- Species: Acer campestre
- Cultivar: 'William Caldwell'
- Origin: Caldwell 9& Sons Limited.The Nurseries. Knutsford. Cheshire. England

= Acer campestre 'William Caldwell' =

Maple cultivar

The Field Maple cultivar Acer campestre 'William Caldwell' was cloned from a seedling discovered at Caldwell's Ollerton Nursery near Knutsford, England, on 16 September 1976 by Donovan Caldwell Leaman, Director of the Caldwell's Nurseries that closed on 31 January 1992, after 212 years in Knutsford. The tree was released to commerce in 1986
R.H.S. Award of Garden Merit. (AGM) November 2022, forty-nine years after the seed was sown.

==Description==
The tree is noted for its fastigiate shape, and foliage which turns orange or red in autumn where planted on acid soils, not yellow as with the species.

==Cultivation==
'William Caldwell' is now listed in several Dutch Nurseries. The tree is also to be found in France, Germany, the Czech Republic, Hungary and Poland. The "BILL" Maple was introduced in 2012 to the United States by the United States Department of Agriculture to their National Arboretum in Washington DC. Having cleared the Quarantine Laboratory, the Caldwell Maple is now being grown by Schmidts' Nurseries in Oregon where its remarkable clean growth when compared to their other Field Maples is cause for celebration. Schmidts expect to put the cultivar into the U.S. nursery trade in 2025

==Etymology==
The cultivar is named for William Caldwell, the VIth (1922 -2001). The cultivar was originally known as 'King Canute' until 1983 when Donovan Caldwell Leaman changed the name in honour of his cousin and business partner Bill; King Canute seated on his throne was the emblem and trademark of Caldwell & Sons Ltd Nurseries, Knutsford. The National Tree Register of Britain and Ireland now have Acer campestre 'William Caldwell' on their list of Champion Trees with several specimens over 40 feet.
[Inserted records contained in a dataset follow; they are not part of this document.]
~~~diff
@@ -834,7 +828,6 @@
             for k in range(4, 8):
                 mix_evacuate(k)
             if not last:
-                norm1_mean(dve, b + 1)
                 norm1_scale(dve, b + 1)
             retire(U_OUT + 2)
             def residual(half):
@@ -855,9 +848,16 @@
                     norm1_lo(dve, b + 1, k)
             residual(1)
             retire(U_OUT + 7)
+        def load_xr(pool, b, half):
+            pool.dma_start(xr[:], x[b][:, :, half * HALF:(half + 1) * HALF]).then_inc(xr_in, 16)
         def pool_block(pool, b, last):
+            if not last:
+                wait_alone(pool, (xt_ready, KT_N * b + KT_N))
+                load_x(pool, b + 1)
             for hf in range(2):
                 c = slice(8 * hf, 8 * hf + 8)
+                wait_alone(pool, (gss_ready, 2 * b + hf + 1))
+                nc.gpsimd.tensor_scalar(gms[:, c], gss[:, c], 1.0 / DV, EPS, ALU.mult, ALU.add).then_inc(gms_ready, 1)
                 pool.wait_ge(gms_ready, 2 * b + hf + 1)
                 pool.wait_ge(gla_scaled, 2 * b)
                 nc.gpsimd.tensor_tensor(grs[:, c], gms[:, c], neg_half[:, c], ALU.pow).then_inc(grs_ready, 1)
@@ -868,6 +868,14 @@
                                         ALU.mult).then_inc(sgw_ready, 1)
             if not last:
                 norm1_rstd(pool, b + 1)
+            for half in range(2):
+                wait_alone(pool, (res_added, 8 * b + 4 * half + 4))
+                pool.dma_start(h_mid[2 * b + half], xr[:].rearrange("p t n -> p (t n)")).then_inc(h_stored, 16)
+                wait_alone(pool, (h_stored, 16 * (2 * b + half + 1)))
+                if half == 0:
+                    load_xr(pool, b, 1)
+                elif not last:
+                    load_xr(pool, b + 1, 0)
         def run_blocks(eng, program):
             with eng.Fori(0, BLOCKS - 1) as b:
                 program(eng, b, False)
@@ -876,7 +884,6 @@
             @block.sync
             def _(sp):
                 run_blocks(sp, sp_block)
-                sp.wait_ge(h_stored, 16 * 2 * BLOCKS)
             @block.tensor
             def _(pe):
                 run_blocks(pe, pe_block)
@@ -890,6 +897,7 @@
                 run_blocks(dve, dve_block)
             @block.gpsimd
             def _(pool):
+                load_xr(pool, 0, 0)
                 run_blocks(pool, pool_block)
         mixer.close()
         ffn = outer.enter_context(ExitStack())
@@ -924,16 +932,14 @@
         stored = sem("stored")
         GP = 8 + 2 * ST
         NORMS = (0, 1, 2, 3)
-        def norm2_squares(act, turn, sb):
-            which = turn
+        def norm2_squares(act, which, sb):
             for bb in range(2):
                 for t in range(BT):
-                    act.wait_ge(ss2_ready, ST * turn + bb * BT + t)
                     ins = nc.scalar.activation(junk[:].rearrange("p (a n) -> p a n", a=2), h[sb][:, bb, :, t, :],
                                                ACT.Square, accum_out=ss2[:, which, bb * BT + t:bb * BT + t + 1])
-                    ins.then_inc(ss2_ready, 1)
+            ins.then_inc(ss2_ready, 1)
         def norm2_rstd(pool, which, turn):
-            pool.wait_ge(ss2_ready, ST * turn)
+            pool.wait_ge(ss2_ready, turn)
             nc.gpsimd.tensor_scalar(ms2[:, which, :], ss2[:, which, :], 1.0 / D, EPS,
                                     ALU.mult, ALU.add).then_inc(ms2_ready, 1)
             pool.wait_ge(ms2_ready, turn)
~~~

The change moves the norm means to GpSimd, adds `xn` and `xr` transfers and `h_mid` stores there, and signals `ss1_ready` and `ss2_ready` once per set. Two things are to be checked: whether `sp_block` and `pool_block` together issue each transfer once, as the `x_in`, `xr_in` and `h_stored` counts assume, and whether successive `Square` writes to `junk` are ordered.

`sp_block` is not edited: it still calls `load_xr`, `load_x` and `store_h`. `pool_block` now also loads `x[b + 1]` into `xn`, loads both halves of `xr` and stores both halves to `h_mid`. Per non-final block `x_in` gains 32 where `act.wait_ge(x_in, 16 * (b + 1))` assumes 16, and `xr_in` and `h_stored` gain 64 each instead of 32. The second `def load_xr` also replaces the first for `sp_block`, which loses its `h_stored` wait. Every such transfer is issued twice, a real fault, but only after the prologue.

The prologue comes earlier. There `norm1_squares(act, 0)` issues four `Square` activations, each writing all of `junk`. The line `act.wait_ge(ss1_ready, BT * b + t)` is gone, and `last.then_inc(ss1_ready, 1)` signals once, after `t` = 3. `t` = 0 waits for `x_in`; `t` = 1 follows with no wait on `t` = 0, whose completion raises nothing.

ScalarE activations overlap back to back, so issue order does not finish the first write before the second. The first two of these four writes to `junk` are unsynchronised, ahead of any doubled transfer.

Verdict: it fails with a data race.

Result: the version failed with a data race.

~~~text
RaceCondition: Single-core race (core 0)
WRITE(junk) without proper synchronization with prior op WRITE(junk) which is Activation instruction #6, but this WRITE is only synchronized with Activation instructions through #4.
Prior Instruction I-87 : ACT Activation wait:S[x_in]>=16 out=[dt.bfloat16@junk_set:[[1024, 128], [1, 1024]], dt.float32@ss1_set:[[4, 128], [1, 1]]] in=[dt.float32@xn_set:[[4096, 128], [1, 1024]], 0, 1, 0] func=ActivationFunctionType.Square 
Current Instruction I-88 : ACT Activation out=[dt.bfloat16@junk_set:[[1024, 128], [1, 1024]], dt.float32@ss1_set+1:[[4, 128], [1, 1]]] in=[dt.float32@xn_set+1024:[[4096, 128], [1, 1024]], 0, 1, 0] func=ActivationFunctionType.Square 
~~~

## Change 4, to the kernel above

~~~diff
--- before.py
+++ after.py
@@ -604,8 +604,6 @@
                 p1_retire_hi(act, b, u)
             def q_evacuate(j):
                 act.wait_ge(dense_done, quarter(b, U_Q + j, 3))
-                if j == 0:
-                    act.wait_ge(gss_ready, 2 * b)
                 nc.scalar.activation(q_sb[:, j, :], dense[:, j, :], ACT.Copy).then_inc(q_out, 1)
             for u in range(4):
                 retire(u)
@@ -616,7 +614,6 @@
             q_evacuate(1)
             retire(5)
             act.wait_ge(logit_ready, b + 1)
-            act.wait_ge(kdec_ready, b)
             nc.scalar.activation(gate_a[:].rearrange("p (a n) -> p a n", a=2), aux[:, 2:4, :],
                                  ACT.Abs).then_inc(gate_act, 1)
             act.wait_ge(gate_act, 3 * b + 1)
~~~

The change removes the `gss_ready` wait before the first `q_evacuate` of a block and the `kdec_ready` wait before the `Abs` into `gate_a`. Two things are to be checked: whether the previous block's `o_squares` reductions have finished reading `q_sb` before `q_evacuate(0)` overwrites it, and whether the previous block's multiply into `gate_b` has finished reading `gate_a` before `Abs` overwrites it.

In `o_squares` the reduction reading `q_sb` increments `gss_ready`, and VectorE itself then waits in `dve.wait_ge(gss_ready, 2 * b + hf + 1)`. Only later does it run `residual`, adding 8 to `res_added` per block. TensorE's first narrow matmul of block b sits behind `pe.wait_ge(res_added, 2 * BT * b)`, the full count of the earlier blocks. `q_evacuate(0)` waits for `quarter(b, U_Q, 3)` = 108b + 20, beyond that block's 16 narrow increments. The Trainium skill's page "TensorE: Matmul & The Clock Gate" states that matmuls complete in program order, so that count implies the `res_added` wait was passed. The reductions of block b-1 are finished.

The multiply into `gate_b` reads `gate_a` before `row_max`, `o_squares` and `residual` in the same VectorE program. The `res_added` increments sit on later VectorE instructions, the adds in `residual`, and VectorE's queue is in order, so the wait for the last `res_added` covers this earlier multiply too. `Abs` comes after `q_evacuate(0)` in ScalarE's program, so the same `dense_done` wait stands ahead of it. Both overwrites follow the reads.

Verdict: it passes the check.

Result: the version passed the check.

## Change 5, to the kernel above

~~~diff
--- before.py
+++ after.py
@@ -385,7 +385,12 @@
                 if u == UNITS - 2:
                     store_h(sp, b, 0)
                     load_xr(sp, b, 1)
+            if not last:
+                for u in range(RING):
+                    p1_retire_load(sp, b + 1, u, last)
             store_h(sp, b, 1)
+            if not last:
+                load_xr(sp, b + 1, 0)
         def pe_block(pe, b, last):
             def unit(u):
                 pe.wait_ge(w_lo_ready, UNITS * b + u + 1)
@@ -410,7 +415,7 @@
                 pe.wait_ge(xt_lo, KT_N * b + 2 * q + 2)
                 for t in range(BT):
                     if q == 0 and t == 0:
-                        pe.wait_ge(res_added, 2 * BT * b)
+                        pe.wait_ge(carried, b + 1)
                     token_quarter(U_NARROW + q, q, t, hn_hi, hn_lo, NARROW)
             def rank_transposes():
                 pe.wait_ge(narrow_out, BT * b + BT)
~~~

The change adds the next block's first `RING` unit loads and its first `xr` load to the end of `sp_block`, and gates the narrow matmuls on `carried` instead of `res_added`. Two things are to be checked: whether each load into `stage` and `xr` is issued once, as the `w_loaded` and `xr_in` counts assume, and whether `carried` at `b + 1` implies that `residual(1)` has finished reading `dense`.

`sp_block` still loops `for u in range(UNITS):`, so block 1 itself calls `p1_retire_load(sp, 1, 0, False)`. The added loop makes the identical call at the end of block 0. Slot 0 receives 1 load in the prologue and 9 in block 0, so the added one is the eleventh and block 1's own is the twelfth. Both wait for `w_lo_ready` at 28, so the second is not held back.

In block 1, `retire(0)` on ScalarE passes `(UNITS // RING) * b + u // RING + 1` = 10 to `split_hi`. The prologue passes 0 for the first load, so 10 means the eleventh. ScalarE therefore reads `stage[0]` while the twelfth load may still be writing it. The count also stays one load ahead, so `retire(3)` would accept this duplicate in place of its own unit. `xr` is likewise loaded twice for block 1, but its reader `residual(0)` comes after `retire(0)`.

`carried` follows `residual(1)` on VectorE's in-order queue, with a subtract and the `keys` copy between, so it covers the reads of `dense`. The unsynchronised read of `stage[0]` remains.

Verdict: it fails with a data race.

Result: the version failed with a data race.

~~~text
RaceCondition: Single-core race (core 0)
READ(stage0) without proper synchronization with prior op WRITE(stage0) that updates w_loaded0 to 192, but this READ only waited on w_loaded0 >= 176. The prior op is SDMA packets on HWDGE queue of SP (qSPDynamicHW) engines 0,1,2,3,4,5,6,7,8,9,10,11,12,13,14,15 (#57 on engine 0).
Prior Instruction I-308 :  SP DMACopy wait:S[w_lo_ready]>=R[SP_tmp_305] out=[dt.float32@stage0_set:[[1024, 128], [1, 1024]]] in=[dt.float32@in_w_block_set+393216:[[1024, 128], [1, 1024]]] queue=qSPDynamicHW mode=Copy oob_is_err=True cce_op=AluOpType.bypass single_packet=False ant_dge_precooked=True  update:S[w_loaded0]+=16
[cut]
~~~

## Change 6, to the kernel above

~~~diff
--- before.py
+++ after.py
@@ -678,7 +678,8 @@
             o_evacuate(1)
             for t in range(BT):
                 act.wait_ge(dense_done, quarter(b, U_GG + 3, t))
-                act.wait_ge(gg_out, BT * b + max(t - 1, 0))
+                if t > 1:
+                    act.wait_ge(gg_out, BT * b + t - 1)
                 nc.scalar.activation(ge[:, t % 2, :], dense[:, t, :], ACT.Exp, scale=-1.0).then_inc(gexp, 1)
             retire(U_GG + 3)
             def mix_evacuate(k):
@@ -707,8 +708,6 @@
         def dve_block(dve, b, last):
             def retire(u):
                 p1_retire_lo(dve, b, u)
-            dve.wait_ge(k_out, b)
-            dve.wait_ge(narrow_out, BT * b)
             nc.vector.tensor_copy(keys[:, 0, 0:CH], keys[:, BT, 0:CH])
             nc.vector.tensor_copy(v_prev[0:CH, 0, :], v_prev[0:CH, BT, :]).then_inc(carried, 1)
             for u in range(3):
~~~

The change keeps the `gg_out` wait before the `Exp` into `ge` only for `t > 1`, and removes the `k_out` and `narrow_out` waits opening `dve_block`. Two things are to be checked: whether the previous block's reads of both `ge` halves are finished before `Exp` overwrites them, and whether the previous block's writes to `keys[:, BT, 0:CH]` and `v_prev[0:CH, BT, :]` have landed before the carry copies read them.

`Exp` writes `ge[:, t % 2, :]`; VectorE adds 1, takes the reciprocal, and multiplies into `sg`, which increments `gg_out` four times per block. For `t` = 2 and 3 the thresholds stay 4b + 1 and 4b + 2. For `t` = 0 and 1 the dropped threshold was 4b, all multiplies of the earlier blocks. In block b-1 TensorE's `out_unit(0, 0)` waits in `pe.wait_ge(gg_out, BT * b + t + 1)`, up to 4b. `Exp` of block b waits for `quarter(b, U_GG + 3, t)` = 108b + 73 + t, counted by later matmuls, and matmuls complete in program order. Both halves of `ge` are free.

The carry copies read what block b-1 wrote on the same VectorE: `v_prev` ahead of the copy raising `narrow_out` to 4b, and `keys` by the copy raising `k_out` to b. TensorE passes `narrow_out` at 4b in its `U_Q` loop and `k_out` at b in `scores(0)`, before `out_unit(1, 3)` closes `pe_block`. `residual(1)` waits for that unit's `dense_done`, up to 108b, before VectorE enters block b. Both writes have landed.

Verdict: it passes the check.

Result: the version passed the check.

The Height Champion Tree, planted in Winter 1987/88 atop Alderley Edge, Cheshire was measured in December 2019 as 16.3 metres (52 feet, 11 inches) Fittingly, the Girth Champion Tree, one of the original layers, was planted in Knutsford. Measured in December 2019, it had a Girth of 1.26 metres, (with a Height of 12.6 metres)

==Accessions==
===Europe===
- Royal Horticultural Society Gardens, Wisley, Surrey, UK. Accession. In January 1986, 1four-year old layer from the 'mother tree' was supplied by Caldwells Nurseries of Knutsford. Destroyed in the Great Gale of October 1987, Caldwells replaced it with a grafted tree in January 1990, which, when measured in November 2015 was over 10 metres high.

===North America===
- National Arboretum, Washington, D. C., US. Acquired 2012, other details not known.